Given I have no problems enforcing daily habits on myself, most of your post is cruft for me. I'll reply to your boiled-down post:
I suspect meditation itself has a conscientiousness-increasing effect, mainly from making you allocate five minutes a day out of your time, but also because I think the relaxation might help in nonspecific ways.
I'm unclear on what you mean by "increasing conscientiousness." Are the non-specific ways necessarily non-specific? Can you cite any abstract benefits of daily meditation?

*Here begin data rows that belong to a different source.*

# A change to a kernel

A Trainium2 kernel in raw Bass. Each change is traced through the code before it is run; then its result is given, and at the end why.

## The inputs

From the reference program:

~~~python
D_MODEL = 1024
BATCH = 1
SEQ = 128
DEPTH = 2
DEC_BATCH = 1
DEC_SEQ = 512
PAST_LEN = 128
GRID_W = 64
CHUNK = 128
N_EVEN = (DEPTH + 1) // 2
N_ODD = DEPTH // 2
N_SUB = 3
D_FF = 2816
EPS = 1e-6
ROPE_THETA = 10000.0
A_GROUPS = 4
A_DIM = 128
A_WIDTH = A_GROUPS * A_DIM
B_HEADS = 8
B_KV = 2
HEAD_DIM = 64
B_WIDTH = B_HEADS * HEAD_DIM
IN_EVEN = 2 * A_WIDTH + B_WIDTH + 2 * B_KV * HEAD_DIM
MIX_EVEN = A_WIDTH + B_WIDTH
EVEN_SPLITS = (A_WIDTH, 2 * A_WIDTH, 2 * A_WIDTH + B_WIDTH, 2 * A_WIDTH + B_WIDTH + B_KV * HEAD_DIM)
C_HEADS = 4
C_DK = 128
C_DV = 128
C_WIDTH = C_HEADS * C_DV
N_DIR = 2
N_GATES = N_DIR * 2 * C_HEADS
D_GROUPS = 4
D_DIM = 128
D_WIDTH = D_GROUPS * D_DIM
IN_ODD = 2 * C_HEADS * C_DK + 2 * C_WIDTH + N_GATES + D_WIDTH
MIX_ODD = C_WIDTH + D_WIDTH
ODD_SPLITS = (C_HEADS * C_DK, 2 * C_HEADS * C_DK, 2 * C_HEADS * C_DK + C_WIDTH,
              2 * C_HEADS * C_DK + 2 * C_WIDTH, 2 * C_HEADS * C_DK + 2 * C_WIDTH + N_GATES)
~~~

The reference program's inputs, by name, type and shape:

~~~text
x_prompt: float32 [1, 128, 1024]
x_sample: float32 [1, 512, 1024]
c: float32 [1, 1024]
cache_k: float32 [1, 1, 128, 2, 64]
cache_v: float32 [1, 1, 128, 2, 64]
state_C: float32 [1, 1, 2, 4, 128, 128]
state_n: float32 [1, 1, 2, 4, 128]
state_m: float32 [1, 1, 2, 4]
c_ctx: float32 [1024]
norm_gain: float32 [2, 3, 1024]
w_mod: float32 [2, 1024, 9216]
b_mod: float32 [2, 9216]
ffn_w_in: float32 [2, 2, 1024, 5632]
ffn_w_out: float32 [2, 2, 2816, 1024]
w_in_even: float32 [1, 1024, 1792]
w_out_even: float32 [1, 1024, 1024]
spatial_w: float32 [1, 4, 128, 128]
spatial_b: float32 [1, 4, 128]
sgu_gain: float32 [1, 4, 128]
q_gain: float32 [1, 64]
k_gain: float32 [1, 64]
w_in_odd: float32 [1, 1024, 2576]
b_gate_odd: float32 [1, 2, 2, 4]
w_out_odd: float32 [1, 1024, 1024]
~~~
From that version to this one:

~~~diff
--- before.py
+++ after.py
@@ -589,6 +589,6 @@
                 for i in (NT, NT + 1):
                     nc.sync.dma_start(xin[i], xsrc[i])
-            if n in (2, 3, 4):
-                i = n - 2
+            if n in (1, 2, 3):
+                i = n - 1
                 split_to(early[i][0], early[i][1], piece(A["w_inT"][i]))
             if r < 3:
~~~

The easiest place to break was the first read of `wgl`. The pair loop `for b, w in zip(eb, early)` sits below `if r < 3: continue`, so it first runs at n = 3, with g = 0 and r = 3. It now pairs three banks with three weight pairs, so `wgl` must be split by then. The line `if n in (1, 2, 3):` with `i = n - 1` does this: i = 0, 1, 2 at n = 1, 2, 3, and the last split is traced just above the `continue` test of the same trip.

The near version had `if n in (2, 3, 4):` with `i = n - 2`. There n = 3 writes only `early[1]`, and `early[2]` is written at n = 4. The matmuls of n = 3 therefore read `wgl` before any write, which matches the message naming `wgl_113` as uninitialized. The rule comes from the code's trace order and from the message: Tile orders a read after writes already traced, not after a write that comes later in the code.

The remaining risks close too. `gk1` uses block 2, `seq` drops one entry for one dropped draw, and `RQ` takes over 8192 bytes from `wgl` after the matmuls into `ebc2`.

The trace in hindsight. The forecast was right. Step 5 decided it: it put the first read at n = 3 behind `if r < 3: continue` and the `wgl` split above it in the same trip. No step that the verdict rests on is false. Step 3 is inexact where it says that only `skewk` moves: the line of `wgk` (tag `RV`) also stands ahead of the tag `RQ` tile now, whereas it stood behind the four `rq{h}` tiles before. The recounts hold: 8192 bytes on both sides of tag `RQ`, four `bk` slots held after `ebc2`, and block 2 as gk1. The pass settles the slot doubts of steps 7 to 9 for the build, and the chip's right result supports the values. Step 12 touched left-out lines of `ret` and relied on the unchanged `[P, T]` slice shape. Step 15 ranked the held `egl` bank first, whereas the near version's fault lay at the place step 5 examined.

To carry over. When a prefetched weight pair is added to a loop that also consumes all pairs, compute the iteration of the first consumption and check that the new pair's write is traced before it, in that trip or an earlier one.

I suspect the "choose-your-own-adventure" precommitment and then following the directions also work to increase conscientiousness (while reading the article, at least). I am getting you to "buy in" (precommit) to doing what I tell you to do, and then following the steps is allowing you to experience the feeling of being conscientious in hopes that you can tap into that feeling later on.
"Suspect?" Is this a hypothesis? Is LessWrong the best place to gather subjects to conduct the experiment with?

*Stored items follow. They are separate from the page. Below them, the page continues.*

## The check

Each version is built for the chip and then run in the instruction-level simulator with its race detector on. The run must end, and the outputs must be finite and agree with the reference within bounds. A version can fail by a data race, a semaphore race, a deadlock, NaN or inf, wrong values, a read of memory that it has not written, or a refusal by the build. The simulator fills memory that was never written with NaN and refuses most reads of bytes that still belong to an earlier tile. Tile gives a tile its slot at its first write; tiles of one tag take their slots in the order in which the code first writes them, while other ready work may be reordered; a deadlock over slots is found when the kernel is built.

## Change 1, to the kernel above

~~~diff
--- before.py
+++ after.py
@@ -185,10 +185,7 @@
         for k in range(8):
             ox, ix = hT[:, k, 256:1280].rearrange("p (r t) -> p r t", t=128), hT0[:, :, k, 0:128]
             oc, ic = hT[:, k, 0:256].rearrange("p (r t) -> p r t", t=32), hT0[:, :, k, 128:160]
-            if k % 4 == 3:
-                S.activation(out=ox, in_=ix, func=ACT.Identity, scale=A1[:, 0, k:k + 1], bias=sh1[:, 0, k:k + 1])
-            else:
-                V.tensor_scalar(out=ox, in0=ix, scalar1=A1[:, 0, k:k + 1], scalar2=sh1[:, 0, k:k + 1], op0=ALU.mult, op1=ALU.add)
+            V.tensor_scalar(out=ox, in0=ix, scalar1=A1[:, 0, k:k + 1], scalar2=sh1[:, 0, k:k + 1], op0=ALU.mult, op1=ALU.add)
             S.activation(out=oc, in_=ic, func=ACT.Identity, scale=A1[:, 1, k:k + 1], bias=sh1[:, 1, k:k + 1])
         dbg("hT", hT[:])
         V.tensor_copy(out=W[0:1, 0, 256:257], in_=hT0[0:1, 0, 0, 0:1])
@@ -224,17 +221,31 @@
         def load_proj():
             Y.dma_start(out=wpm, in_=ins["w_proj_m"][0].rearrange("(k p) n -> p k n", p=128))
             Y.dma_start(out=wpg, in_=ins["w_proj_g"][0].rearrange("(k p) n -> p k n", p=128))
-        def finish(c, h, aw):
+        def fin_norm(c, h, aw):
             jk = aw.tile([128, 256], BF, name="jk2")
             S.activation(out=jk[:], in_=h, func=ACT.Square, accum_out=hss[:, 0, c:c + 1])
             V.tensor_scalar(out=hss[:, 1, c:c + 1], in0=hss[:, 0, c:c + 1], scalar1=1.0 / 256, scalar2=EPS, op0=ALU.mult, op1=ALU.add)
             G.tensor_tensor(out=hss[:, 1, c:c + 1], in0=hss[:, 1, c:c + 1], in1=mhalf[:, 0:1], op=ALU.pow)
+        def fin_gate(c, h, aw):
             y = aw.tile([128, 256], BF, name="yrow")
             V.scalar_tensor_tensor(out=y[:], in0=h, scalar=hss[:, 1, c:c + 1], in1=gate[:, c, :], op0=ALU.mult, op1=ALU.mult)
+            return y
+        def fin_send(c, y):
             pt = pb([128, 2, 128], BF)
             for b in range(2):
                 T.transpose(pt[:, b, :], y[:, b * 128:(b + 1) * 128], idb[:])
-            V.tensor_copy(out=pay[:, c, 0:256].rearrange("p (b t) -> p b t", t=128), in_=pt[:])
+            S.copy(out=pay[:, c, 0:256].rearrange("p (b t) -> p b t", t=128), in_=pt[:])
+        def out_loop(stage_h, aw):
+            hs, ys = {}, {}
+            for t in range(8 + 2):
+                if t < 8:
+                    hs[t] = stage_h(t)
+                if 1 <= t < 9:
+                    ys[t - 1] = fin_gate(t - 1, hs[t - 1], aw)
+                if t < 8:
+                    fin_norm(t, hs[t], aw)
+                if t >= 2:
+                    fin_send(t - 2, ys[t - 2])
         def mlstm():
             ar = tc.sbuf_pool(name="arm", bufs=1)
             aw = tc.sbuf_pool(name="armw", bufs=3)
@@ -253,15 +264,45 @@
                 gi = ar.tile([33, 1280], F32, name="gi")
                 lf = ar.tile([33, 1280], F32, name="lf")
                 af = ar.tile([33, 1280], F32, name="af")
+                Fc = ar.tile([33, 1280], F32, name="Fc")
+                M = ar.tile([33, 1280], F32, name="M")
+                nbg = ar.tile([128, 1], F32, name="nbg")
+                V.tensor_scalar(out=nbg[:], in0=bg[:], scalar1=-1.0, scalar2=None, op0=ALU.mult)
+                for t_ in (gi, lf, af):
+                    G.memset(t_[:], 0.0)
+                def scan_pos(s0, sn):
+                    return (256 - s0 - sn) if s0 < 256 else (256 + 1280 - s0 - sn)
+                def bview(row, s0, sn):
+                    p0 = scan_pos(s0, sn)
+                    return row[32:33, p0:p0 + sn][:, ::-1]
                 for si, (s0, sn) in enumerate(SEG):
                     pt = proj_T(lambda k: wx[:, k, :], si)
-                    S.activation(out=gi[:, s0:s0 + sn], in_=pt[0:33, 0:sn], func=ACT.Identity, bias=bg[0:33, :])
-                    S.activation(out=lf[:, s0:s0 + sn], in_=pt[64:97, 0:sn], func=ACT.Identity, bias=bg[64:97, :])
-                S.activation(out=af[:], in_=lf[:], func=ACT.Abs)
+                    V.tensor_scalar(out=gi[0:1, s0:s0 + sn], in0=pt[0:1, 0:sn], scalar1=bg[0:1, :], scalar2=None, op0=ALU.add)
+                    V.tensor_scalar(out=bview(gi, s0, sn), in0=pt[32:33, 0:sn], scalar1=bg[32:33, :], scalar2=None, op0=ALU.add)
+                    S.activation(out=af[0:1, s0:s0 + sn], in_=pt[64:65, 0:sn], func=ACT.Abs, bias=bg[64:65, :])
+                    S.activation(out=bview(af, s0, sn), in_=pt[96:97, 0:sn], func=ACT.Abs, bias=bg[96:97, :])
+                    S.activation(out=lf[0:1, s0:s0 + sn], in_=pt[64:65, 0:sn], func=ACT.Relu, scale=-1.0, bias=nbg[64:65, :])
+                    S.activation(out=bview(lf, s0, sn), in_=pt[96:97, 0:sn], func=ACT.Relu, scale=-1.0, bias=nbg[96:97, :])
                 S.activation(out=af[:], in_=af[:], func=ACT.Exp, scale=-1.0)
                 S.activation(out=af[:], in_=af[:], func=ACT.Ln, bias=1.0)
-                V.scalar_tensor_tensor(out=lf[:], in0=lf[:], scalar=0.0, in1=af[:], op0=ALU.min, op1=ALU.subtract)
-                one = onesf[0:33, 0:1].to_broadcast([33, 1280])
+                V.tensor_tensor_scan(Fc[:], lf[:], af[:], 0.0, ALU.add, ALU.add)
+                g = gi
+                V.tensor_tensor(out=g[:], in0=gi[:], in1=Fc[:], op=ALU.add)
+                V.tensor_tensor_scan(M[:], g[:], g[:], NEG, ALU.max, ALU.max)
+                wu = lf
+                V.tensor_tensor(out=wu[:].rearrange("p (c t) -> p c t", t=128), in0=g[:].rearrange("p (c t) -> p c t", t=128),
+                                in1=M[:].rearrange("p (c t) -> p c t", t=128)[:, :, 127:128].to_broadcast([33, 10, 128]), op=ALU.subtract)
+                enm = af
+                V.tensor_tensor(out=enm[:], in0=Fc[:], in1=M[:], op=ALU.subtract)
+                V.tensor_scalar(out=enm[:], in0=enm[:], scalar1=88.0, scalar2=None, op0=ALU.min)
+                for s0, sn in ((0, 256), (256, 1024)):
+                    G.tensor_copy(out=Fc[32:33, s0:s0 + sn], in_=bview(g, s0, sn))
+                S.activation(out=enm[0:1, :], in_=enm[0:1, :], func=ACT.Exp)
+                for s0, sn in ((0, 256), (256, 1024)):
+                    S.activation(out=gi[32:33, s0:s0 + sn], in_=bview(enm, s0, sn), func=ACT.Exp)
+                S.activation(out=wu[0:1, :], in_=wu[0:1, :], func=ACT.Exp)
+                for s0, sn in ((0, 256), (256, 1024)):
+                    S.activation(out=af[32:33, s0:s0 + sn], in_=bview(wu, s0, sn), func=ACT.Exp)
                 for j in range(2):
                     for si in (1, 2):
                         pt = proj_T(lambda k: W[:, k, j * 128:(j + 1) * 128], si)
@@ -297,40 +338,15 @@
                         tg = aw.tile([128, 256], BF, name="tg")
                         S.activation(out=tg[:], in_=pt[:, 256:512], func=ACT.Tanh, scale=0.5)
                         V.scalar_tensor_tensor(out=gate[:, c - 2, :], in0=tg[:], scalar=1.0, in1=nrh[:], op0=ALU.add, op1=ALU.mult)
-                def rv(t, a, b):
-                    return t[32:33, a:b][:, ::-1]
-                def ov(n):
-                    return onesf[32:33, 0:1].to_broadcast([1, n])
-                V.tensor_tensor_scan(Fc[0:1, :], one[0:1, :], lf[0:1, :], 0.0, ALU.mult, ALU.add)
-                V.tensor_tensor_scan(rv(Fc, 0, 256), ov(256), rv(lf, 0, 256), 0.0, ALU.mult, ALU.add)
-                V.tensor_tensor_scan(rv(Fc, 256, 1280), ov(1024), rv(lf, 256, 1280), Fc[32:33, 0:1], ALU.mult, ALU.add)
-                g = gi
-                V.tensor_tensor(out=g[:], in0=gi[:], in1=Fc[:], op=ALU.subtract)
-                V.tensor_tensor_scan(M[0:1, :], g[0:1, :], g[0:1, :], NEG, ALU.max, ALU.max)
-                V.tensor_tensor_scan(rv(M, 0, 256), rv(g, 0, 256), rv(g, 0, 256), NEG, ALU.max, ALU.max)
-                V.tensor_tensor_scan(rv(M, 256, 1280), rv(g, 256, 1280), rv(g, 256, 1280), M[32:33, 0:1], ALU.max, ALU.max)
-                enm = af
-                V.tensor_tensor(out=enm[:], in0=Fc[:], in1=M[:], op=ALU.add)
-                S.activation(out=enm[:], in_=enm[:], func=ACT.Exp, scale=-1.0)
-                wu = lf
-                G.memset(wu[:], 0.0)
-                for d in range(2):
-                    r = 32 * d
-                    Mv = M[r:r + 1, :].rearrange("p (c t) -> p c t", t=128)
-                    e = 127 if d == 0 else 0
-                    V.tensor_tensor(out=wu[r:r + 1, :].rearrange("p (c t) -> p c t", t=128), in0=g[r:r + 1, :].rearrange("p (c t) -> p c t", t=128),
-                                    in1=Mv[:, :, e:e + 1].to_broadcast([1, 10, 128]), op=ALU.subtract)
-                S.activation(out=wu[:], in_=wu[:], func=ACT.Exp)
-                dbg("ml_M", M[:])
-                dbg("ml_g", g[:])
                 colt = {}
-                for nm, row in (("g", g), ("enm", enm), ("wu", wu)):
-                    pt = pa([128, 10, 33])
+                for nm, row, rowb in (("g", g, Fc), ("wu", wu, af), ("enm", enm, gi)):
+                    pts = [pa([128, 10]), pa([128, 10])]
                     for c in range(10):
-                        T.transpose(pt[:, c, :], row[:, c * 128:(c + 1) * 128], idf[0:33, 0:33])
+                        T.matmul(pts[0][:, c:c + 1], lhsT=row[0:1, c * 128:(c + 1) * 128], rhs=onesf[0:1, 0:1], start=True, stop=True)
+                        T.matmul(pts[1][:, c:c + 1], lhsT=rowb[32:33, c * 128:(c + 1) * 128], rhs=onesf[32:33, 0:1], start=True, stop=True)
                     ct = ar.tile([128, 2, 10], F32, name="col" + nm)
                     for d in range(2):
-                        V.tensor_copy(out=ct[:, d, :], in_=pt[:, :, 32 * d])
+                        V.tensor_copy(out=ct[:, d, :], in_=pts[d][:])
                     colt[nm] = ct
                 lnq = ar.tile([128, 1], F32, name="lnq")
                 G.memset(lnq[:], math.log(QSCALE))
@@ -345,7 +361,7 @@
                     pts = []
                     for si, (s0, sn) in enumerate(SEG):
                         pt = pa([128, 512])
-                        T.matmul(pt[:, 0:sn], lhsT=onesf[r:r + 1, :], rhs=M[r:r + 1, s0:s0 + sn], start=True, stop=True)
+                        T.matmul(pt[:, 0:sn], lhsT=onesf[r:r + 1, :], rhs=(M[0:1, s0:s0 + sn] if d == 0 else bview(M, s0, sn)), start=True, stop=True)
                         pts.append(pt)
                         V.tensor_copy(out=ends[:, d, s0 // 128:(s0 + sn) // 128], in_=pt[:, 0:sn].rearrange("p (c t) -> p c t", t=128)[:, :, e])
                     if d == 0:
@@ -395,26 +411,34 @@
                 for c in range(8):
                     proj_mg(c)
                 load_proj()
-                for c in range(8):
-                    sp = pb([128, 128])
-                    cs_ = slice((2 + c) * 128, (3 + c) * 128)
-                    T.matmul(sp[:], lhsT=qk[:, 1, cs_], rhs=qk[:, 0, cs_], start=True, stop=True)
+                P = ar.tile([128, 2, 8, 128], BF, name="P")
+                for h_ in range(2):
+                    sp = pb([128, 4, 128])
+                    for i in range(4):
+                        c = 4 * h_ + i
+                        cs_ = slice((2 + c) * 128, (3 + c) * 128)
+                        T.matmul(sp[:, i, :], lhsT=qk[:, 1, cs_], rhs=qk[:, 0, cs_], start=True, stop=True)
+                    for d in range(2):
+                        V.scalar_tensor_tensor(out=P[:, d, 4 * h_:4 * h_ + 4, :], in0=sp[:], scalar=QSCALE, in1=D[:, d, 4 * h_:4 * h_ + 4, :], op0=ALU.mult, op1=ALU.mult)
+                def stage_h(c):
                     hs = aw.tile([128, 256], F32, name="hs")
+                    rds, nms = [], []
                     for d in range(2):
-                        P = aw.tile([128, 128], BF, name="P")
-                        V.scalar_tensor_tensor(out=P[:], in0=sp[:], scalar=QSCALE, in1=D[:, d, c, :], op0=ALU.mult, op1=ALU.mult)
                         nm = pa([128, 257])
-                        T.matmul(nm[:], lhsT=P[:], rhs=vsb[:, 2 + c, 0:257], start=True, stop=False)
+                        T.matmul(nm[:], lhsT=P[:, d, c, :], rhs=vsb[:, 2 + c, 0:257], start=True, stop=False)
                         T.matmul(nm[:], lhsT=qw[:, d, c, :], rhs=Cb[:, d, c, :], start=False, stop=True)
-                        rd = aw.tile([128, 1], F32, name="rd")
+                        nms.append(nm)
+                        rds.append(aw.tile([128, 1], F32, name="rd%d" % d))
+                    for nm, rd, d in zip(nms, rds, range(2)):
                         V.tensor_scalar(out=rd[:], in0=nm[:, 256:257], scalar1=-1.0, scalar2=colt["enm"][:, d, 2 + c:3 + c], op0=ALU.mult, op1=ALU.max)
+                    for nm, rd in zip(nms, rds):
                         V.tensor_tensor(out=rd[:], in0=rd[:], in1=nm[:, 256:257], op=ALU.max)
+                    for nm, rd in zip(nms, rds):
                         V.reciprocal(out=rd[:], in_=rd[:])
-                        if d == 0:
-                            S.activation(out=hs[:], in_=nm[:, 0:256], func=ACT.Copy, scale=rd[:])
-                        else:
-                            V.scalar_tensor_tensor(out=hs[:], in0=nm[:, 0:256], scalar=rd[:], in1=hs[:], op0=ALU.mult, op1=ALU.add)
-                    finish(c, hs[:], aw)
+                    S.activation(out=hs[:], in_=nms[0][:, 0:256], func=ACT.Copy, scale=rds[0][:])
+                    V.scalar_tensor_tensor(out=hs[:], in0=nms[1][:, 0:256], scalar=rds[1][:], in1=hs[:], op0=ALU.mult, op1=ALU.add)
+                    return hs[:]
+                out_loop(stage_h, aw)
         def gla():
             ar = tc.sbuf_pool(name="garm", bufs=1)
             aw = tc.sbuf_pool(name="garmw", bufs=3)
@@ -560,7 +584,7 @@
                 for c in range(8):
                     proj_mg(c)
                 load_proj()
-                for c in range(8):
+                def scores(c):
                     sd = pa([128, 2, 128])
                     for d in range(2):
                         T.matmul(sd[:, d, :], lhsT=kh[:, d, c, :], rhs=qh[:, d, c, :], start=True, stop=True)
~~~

As I see it, you post doesn't have the "mystique" surrounding it to derive the effect you're trying to achieve. Not not be harsh, but I expect this experiment to flop; there simply isn't enough intrigue here. This doesn't feel like it's ready to present to LessWrong—unless you have more to say about meditation.
I wrote an interactive blog post, How To Increase Conscientiousness, which has some steps which I think might increase your conscientiousness. I'm not sure if it works, but I would love to see some curious low-conscientiousness people try it and post your results here.
If you do it, please do it before reading the comments on this post, as they may contain spoilers.
If you are feeling especially helpful, also take a Big Five personality test like this one and report your percentile result on Conscientiousness.